Many Catholic hospitals and health systems follow the Ethical and Religious Directives (ERDs), a series of rules promulgated by the U.S. Conference of Catholic Bishops. The ERDs are intended to govern health-care delivery in Catholic health systems, including Catholic hospitals, clinics, and managed care organizations. Among other things, the ERDs forbid many reproductive health services, including birth control, sterilization, some miscarriage management, abortion, the least invasive treatments for ectopic pregnancies, and some infertility treatments. The ERDs provide no exceptions for risks to a patient’s health or even life. The ERDs were recently updated to include more restrictive provisions related to mergers and transactions between Catholic hospitals and other entities.
The full impact the provisions could have on these types of transactions is unclear, and the new provisions have the potential to make it even harder for these services to be maintained in future business arrangements involving Catholic entities. Despite these changes, however, the Catholic Church signed off on the Dignity Health and CHI merger.
The Conference of Catholic Bishops is not a trained medical provider; it is group of religious leaders from the Catholic Church. Thus, the ERDs are grounded not in medical knowledge and understanding, but on a particularly conservative strain of Catholic religious doctrine. In spite of the fact that the ERDs fly in the face of medical standards of care, doctors, nurses, and other health-care workers employed at many Catholic hospitals are required to follow them.
The problem is that most patients who receive care at Catholic facilities have no idea about the existence of these restrictions, and indeed are not told about them until it is too late. For example, pregnant people have gone or been taken by ambulance to Catholic hospitals while miscarrying, but hospital officials have refused to take action to terminate the pregnancy until there is no fetal heartbeat or until the pregnant patient’s life is in serious jeopardy due to infection or other complication. In other instances, patients have gone to a Catholic hospital for labor and delivery and have requested a postpartum sterilization but have been told the hospital will not conduct the procedure.
On the face of it, it seems reasonable for patients to expect that they will receive at least the same medical standard of care regardless of the hospital where they are treated. So too, it is reasonable for doctors, nurses, and other medical providers to expect to be able to make decisions about the care of their patients based on their medical training and experience and accepted medical standards of care in their fields of practice. But this is not the case at Catholic hospitals that follow the ERDs. At these facilities, it is instead a set of conservative religious doctrines that can ultimately guide life-or-death decisions about patient care.

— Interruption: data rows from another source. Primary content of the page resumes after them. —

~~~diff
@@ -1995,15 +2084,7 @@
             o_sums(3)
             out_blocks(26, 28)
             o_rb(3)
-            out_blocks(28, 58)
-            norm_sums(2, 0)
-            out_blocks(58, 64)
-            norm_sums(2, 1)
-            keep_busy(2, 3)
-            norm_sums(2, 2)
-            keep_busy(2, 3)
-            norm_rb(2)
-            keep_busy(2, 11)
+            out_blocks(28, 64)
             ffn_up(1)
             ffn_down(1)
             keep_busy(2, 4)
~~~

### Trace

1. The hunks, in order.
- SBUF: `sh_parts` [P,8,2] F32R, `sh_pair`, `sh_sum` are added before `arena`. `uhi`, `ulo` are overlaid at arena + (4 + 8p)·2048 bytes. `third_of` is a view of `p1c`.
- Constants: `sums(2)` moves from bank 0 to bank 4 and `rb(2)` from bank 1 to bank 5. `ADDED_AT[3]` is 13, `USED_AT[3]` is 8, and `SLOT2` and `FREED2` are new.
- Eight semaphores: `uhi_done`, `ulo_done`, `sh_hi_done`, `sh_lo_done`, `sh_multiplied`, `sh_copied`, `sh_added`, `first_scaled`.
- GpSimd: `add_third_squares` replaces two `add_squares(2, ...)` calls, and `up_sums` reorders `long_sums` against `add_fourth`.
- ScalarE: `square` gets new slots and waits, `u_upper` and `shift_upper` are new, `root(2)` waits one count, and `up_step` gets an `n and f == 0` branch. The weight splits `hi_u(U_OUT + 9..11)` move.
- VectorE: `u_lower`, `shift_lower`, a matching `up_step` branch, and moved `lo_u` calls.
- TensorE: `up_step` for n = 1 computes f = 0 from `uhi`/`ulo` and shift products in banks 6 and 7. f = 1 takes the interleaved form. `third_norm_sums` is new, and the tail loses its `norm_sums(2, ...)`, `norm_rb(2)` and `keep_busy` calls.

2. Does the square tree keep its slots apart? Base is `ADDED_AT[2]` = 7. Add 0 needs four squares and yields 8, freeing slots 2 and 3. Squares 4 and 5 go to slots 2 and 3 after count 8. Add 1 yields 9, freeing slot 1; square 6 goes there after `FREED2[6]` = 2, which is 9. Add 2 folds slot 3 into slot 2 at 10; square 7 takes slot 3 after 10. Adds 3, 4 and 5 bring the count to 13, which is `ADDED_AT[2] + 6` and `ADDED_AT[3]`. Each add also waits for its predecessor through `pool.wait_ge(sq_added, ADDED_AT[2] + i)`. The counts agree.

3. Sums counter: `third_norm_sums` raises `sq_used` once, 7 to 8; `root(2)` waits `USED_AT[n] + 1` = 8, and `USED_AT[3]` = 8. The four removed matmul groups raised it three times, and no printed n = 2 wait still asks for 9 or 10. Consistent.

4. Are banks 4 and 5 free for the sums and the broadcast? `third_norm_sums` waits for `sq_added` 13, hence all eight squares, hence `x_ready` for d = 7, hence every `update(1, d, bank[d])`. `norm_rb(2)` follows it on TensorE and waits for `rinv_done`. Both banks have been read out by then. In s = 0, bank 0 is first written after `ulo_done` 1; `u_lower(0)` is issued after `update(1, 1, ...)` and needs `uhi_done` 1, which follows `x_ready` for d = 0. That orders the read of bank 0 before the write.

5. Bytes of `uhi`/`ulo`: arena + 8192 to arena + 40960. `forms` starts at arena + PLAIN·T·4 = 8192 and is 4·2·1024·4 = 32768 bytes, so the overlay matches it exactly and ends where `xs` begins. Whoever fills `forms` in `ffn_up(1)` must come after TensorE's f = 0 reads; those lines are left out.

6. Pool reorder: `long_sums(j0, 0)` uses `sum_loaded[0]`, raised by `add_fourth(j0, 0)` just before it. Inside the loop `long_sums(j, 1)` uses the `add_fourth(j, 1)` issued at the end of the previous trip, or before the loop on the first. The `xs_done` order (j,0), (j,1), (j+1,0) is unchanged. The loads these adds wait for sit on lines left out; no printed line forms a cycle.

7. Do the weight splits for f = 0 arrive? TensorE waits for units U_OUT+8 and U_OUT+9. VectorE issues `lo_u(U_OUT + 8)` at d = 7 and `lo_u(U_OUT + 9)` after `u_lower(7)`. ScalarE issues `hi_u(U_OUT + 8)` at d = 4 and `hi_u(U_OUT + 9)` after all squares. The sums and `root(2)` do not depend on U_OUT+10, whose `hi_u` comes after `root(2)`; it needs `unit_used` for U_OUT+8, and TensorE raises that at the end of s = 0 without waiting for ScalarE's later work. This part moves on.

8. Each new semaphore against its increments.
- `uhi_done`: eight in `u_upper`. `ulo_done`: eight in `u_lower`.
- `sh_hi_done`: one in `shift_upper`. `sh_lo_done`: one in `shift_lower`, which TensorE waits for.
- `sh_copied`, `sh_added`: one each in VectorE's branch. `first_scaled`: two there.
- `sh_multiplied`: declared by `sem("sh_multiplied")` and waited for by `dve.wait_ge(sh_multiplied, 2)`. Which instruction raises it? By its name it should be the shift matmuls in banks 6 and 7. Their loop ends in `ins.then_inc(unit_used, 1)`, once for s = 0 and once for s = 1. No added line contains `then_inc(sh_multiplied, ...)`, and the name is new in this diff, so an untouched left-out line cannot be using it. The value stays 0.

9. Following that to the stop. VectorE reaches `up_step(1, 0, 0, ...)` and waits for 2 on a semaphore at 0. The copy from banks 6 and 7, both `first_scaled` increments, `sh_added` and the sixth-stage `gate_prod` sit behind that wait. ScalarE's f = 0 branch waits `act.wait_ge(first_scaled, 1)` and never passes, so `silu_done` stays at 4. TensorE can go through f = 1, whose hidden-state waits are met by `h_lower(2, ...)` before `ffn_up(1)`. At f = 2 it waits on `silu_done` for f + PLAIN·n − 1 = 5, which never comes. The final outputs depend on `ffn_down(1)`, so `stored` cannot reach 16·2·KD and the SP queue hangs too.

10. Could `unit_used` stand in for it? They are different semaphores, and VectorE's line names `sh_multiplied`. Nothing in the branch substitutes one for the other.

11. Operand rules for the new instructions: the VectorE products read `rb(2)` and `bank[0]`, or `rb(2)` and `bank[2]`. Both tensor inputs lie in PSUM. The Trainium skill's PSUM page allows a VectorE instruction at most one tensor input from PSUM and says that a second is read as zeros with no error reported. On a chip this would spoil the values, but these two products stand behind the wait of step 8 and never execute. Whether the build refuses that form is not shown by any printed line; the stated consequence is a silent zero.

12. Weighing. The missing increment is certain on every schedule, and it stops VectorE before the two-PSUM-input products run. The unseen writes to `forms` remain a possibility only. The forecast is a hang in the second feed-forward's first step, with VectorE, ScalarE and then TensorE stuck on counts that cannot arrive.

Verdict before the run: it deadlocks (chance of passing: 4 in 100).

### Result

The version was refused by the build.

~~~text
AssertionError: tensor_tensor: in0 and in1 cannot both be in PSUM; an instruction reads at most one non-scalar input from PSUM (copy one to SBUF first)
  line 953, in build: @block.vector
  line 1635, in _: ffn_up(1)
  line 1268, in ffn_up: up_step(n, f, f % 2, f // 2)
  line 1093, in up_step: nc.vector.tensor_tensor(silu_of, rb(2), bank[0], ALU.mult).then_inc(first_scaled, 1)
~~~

There is no question that we will continue to see hospital mergers in the future, both between Catholic health systems as well as between Catholic and secular or other religiously affiliated health systems. In the face of these Catholic hospital mergers, it remains to be seen how effectively we will be able to protect patient access to care. Health advocates and community members should continue to push Attorney General Becerra to ensure that any future proposed mergers involving Catholic or other religiously affiliated health systems be approved only with enforceable conditions in place that will truly preserve access to the full range of health-care services, including reproductive health services, and ensure these services are provided equally to all with dignity and respect.